◆ Aim of the task ◆
The data below is to be repeated in full, exactly as given.
── Dataset content ──
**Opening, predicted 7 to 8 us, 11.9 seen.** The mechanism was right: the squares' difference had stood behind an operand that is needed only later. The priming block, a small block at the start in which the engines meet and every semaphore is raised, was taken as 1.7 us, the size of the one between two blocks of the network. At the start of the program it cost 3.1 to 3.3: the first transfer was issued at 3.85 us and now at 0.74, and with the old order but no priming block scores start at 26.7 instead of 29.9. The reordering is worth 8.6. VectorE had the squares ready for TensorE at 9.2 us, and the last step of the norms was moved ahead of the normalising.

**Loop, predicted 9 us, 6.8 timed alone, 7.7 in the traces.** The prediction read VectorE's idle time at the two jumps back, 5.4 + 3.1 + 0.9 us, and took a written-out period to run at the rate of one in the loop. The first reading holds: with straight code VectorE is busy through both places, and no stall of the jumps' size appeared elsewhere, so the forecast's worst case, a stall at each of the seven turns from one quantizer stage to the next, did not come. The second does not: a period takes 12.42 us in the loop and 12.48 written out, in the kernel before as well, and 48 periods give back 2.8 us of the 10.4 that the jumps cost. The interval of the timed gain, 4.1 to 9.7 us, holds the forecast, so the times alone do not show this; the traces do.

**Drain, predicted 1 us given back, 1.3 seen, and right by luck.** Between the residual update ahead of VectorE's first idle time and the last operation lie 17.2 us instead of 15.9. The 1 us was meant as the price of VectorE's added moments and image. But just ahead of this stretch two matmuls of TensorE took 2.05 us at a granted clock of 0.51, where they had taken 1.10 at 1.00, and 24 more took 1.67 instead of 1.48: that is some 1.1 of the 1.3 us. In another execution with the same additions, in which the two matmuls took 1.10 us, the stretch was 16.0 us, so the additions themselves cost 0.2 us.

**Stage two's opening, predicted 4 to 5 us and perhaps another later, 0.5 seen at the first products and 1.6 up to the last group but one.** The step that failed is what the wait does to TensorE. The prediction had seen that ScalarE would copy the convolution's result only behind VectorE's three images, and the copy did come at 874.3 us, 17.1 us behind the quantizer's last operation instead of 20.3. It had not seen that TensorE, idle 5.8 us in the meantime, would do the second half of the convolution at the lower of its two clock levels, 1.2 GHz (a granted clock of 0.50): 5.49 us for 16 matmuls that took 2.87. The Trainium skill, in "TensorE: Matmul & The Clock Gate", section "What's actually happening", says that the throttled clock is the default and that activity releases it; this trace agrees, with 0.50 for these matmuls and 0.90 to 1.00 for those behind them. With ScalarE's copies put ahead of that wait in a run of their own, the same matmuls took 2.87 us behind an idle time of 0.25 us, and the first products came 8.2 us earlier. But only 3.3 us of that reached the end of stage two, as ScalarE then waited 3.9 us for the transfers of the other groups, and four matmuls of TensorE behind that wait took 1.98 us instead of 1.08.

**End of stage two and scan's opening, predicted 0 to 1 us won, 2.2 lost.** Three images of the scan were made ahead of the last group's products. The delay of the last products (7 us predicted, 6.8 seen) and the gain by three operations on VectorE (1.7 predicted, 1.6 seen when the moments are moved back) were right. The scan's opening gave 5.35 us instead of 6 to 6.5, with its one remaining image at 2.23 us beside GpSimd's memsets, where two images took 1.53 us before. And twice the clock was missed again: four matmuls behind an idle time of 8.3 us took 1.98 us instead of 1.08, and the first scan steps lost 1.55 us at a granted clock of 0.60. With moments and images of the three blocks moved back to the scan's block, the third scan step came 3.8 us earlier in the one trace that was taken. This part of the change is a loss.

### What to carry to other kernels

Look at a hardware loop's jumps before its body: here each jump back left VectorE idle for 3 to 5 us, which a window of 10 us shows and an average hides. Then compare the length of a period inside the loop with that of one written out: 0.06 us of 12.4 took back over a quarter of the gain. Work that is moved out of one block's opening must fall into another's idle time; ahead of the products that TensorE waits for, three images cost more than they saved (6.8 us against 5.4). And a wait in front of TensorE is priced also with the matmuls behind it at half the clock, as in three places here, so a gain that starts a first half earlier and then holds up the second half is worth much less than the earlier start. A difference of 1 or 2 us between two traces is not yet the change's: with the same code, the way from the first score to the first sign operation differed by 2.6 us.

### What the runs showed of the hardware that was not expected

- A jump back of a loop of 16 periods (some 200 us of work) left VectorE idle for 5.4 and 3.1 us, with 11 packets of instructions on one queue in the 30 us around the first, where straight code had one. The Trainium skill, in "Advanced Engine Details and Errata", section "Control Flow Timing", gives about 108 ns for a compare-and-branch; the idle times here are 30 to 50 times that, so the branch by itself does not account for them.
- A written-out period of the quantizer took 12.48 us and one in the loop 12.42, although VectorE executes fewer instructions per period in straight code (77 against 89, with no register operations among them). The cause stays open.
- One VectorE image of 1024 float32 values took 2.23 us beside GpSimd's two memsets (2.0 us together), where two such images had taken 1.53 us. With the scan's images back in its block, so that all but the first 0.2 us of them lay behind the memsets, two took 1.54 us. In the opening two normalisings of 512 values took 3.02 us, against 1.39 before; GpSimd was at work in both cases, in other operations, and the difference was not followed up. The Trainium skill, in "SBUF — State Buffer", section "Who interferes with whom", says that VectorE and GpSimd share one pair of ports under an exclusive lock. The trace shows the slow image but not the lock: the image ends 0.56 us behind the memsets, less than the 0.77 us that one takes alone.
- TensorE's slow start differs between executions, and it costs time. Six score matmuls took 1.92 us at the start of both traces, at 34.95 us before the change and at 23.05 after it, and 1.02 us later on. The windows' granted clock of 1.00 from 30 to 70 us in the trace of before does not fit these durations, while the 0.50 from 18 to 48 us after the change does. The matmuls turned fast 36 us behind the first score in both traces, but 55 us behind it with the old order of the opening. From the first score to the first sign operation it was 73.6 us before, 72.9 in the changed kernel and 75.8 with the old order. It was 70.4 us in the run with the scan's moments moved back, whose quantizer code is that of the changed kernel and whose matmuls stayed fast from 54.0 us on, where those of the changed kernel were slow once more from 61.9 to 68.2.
───
◆ Solution to the problem ◆
**Opening, predicted 7 to 8 us, 11.9 seen.** The mechanism was right: the squares' difference had stood behind an operand that is needed only later. The priming block, a small block at the start in which the engines meet and every semaphore is raised, was taken as 1.7 us, the size of the one between two blocks of the network. At the start of the program it cost 3.1 to 3.3: the first transfer was issued at 3.85 us and now at 0.74, and with the old order but no priming block scores start at 26.7 instead of 29.9. The reordering is worth 8.6. VectorE had the squares ready for TensorE at 9.2 us, and the last step of the norms was moved ahead of the normalising.

**Loop, predicted 9 us, 6.8 timed alone, 7.7 in the traces.** The prediction read VectorE's idle time at the two jumps back, 5.4 + 3.1 + 0.9 us, and took a written-out period to run at the rate of one in the loop. The first reading holds: with straight code VectorE is busy through both places, and no stall of the jumps' size appeared elsewhere, so the forecast's worst case, a stall at each of the seven turns from one quantizer stage to the next, did not come. The second does not: a period takes 12.42 us in the loop and 12.48 written out, in the kernel before as well, and 48 periods give back 2.8 us of the 10.4 that the jumps cost. The interval of the timed gain, 4.1 to 9.7 us, holds the forecast, so the times alone do not show this; the traces do.

**Drain, predicted 1 us given back, 1.3 seen, and right by luck.** Between the residual update ahead of VectorE's first idle time and the last operation lie 17.2 us instead of 15.9. The 1 us was meant as the price of VectorE's added moments and image. But just ahead of this stretch two matmuls of TensorE took 2.05 us at a granted clock of 0.51, where they had taken 1.10 at 1.00, and 24 more took 1.67 instead of 1.48: that is some 1.1 of the 1.3 us. In another execution with the same additions, in which the two matmuls took 1.10 us, the stretch was 16.0 us, so the additions themselves cost 0.2 us.

**Stage two's opening, predicted 4 to 5 us and perhaps another later, 0.5 seen at the first products and 1.6 up to the last group but one.** The step that failed is what the wait does to TensorE. The prediction had seen that ScalarE would copy the convolution's result only behind VectorE's three images, and the copy did come at 874.3 us, 17.1 us behind the quantizer's last operation instead of 20.3. It had not seen that TensorE, idle 5.8 us in the meantime, would do the second half of the convolution at the lower of its two clock levels, 1.2 GHz (a granted clock of 0.50): 5.49 us for 16 matmuls that took 2.87. The Trainium skill, in "TensorE: Matmul & The Clock Gate", section "What's actually happening", says that the throttled clock is the default and that activity releases it; this trace agrees, with 0.50 for these matmuls and 0.90 to 1.00 for those behind them. With ScalarE's copies put ahead of that wait in a run of their own, the same matmuls took 2.87 us behind an idle time of 0.25 us, and the first products came 8.2 us earlier. But only 3.3 us of that reached the end of stage two, as ScalarE then waited 3.9 us for the transfers of the other groups, and four matmuls of TensorE behind that wait took 1.98 us instead of 1.08.

**End of stage two and scan's opening, predicted 0 to 1 us won, 2.2 lost.** Three images of the scan were made ahead of the last group's products. The delay of the last products (7 us predicted, 6.8 seen) and the gain by three operations on VectorE (1.7 predicted, 1.6 seen when the moments are moved back) were right. The scan's opening gave 5.35 us instead of 6 to 6.5, with its one remaining image at 2.23 us beside GpSimd's memsets, where two images took 1.53 us before. And twice the clock was missed again: four matmuls behind an idle time of 8.3 us took 1.98 us instead of 1.08, and the first scan steps lost 1.55 us at a granted clock of 0.60. With moments and images of the three blocks moved back to the scan's block, the third scan step came 3.8 us earlier in the one trace that was taken. This part of the change is a loss.

### What to carry to other kernels

Look at a hardware loop's jumps before its body: here each jump back left VectorE idle for 3 to 5 us, which a window of 10 us shows and an average hides. Then compare the length of a period inside the loop with that of one written out: 0.06 us of 12.4 took back over a quarter of the gain. Work that is moved out of one block's opening must fall into another's idle time; ahead of the products that TensorE waits for, three images cost more than they saved (6.8 us against 5.4). And a wait in front of TensorE is priced also with the matmuls behind it at half the clock, as in three places here, so a gain that starts a first half earlier and then holds up the second half is worth much less than the earlier start. A difference of 1 or 2 us between two traces is not yet the change's: with the same code, the way from the first score to the first sign operation differed by 2.6 us.

### What the runs showed of the hardware that was not expected

- A jump back of a loop of 16 periods (some 200 us of work) left VectorE idle for 5.4 and 3.1 us, with 11 packets of instructions on one queue in the 30 us around the first, where straight code had one. The Trainium skill, in "Advanced Engine Details and Errata", section "Control Flow Timing", gives about 108 ns for a compare-and-branch; the idle times here are 30 to 50 times that, so the branch by itself does not account for them.
- A written-out period of the quantizer took 12.48 us and one in the loop 12.42, although VectorE executes fewer instructions per period in straight code (77 against 89, with no register operations among them). The cause stays open.
- One VectorE image of 1024 float32 values took 2.23 us beside GpSimd's two memsets (2.0 us together), where two such images had taken 1.53 us. With the scan's images back in its block, so that all but the first 0.2 us of them lay behind the memsets, two took 1.54 us. In the opening two normalisings of 512 values took 3.02 us, against 1.39 before; GpSimd was at work in both cases, in other operations, and the difference was not followed up. The Trainium skill, in "SBUF — State Buffer", section "Who interferes with whom", says that VectorE and GpSimd share one pair of ports under an exclusive lock. The trace shows the slow image but not the lock: the image ends 0.56 us behind the memsets, less than the 0.77 us that one takes alone.
- TensorE's slow start differs between executions, and it costs time. Six score matmuls took 1.92 us at the start of both traces, at 34.95 us before the change and at 23.05 after it, and 1.02 us later on. The windows' granted clock of 1.00 from 30 to 70 us in the trace of before does not fit these durations, while the 0.50 from 18 to 48 us after the change does. The matmuls turned fast 36 us behind the first score in both traces, but 55 us behind it with the old order of the opening. From the first score to the first sign operation it was 73.6 us before, 72.9 in the changed kernel and 75.8 with the old order. It was 70.4 us in the run with the scan's moments moved back, whose quantizer code is that of the changed kernel and whose matmuls stayed fast from 54.0 us on, where those of the changed kernel were slow once more from 61.9 to 68.2.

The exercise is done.